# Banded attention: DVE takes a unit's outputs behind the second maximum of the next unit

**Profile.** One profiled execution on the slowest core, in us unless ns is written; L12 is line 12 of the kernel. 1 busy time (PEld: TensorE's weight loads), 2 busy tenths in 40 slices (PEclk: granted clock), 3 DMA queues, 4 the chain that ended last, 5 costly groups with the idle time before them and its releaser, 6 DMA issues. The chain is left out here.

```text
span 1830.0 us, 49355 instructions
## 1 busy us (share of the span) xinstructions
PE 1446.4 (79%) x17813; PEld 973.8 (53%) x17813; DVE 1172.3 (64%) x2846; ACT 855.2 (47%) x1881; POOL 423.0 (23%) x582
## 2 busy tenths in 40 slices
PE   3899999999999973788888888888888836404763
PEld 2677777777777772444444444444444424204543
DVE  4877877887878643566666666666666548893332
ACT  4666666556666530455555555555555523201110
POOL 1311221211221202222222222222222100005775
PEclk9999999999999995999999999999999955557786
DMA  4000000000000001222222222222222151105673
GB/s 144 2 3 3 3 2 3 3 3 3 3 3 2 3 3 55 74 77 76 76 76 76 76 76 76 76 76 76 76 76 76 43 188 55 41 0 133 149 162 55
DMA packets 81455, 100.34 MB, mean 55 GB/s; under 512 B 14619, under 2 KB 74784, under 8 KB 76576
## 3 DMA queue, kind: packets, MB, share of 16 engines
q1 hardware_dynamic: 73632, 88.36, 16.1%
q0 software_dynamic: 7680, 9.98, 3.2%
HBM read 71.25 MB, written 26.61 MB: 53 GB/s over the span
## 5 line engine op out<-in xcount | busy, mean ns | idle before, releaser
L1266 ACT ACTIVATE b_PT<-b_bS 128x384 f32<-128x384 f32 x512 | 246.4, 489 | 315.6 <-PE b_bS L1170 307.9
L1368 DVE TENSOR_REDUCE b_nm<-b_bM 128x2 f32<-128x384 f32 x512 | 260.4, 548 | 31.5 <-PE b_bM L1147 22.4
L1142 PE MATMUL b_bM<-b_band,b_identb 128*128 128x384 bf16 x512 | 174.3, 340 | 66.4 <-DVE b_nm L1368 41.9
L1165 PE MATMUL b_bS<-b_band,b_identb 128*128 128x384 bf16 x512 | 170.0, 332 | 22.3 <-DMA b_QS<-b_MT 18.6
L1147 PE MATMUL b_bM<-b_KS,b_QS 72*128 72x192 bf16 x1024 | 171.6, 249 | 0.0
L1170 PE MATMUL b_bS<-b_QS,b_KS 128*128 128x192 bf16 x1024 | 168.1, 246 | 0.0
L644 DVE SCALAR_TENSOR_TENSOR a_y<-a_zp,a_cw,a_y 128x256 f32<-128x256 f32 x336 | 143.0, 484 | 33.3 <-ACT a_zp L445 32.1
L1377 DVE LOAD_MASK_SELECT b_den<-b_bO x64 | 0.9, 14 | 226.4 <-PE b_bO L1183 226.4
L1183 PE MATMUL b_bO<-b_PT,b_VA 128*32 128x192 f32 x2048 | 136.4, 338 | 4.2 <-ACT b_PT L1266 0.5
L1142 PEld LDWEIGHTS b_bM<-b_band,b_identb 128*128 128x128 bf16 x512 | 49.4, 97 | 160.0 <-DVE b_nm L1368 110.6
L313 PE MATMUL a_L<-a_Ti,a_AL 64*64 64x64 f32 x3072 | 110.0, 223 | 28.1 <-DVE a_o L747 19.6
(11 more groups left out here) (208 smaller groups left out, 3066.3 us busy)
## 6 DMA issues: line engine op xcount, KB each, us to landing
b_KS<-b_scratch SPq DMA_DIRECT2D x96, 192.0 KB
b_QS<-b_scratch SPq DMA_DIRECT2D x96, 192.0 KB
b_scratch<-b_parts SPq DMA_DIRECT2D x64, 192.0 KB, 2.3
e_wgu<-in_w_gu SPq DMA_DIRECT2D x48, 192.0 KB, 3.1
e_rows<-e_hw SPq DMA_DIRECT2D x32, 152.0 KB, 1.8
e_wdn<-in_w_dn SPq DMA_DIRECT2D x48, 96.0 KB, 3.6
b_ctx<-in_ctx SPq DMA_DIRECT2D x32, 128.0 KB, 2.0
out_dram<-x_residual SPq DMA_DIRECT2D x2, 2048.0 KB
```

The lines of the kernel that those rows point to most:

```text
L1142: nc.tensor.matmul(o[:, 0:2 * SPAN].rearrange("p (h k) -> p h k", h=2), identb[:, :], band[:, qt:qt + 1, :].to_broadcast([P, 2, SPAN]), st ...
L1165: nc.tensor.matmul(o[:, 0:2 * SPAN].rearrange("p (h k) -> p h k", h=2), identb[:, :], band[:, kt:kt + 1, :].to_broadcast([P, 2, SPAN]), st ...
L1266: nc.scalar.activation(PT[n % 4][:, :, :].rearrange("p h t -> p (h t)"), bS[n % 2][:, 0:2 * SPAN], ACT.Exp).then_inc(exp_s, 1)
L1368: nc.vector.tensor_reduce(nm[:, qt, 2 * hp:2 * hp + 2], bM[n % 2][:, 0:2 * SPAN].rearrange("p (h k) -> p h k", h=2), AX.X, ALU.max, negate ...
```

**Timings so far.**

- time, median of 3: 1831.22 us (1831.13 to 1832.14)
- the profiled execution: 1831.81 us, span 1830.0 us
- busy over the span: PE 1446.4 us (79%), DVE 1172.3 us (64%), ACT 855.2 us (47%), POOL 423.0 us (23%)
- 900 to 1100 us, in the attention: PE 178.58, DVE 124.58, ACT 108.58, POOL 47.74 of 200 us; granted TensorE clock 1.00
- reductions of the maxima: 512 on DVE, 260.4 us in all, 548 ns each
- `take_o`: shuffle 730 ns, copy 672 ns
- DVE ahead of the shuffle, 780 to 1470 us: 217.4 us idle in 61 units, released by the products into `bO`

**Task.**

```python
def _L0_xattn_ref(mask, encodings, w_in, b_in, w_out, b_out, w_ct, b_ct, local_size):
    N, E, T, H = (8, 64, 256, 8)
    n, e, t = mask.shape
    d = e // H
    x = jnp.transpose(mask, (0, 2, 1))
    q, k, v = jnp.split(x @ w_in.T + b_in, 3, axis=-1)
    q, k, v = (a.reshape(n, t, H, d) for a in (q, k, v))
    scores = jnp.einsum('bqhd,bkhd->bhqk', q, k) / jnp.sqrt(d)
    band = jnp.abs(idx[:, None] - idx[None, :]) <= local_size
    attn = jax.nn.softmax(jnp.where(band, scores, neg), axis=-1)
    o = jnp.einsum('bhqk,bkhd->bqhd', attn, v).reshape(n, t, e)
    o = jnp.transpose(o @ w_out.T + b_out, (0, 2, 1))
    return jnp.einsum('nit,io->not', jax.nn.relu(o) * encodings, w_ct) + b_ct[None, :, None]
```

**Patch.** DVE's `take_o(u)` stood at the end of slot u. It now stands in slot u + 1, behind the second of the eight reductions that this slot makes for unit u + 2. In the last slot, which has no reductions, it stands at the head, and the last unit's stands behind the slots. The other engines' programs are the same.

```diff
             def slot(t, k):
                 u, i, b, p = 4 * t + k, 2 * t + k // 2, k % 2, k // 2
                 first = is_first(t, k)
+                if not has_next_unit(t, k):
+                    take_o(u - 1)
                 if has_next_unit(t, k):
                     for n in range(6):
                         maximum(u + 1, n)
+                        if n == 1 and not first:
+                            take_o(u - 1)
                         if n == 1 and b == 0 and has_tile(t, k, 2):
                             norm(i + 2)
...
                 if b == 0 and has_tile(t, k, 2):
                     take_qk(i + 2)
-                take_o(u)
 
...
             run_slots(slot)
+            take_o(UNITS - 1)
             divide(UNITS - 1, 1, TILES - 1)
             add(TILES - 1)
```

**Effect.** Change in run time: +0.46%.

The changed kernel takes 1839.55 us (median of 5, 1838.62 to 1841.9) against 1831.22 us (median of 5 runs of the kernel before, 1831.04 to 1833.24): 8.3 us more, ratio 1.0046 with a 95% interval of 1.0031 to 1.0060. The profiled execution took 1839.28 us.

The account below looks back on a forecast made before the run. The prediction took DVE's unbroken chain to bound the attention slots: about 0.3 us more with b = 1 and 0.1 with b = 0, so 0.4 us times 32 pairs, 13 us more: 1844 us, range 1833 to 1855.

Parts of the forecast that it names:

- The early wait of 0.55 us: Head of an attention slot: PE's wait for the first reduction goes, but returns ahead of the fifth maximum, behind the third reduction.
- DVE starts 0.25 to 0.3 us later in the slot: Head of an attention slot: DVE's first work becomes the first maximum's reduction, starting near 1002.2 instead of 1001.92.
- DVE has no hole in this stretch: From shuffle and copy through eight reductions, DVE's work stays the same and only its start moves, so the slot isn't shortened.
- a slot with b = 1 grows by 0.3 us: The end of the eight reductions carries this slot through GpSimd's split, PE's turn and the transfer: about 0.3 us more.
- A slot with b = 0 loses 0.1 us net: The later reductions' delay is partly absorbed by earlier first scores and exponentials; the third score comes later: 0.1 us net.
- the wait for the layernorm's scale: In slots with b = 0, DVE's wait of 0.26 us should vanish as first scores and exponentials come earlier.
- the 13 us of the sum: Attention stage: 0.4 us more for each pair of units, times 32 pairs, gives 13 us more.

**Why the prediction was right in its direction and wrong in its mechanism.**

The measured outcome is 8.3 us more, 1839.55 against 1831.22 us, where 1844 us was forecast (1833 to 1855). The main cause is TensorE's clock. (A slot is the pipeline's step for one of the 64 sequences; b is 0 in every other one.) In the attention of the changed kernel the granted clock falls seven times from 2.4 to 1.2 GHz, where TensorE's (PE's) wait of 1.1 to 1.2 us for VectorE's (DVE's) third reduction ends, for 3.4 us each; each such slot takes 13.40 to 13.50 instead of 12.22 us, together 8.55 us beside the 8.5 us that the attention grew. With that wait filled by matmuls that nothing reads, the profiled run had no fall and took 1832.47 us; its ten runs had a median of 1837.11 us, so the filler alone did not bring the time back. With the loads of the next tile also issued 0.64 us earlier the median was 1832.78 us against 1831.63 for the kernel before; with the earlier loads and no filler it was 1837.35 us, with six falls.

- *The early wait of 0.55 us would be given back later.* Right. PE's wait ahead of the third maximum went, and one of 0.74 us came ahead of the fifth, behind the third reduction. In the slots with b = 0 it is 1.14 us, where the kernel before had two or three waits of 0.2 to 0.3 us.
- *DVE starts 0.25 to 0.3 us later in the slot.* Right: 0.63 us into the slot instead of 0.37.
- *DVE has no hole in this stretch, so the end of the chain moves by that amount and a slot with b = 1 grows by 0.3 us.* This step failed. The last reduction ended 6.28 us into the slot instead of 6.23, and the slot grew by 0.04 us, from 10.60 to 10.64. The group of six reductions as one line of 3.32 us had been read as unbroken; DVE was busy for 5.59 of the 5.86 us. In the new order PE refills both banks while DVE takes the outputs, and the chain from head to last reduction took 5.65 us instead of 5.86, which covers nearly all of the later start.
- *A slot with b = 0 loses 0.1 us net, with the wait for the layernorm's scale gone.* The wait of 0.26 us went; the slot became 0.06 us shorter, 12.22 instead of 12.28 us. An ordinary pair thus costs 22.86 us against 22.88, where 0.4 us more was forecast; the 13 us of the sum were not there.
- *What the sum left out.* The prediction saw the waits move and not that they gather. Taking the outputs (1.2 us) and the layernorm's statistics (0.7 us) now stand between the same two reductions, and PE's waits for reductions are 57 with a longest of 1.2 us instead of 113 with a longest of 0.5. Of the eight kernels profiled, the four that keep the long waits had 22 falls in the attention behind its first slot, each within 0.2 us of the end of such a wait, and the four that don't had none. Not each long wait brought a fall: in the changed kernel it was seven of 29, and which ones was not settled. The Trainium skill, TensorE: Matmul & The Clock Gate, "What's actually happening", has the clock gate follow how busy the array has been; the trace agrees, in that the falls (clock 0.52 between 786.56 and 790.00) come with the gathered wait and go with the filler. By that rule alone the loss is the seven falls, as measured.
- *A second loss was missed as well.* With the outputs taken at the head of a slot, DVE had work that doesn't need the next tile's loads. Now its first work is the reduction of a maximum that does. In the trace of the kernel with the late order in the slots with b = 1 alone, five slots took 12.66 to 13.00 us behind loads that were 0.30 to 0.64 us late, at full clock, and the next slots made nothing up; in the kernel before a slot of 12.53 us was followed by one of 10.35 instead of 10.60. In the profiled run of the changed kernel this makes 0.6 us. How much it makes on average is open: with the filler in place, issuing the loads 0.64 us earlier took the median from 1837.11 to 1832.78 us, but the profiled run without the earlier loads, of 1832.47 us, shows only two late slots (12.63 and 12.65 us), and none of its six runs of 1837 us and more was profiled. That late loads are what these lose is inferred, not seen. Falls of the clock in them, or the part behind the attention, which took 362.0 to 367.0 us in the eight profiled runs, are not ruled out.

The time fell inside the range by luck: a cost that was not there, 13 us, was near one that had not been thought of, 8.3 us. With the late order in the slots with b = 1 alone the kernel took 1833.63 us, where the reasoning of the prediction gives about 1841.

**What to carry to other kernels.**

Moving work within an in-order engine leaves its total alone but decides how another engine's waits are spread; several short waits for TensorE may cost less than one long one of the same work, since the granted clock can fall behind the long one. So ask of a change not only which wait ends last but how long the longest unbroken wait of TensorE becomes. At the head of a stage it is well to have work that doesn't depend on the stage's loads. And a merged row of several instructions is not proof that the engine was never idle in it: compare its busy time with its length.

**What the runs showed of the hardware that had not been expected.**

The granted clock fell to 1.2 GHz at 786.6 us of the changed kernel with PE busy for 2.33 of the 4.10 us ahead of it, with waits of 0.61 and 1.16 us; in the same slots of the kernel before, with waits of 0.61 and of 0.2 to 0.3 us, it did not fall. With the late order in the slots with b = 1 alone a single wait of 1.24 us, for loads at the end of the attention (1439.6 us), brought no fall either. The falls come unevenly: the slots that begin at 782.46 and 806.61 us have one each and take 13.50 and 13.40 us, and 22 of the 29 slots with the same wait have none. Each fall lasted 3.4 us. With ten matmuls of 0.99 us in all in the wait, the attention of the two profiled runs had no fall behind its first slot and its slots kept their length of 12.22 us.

Exercise brief: Please copy the lines above from the line with "- A slot with b = 0" up to and including the line with "in its mechanism.**", exactly as written and with nothing else.

Output for this task:
- A slot with b = 0 loses 0.1 us net: The later reductions' delay is partly absorbed by earlier first scores and exponentials; the third score comes later: 0.1 us net.
- the wait for the layernorm's scale: In slots with b = 0, DVE's wait of 0.26 us should vanish as first scores and exponentials come earlier.
- the 13 us of the sum: Attention stage: 0.4 us more for each pair of units, times 32 pairs, gives 13 us more.

**Why the prediction was right in its direction and wrong in its mechanism.**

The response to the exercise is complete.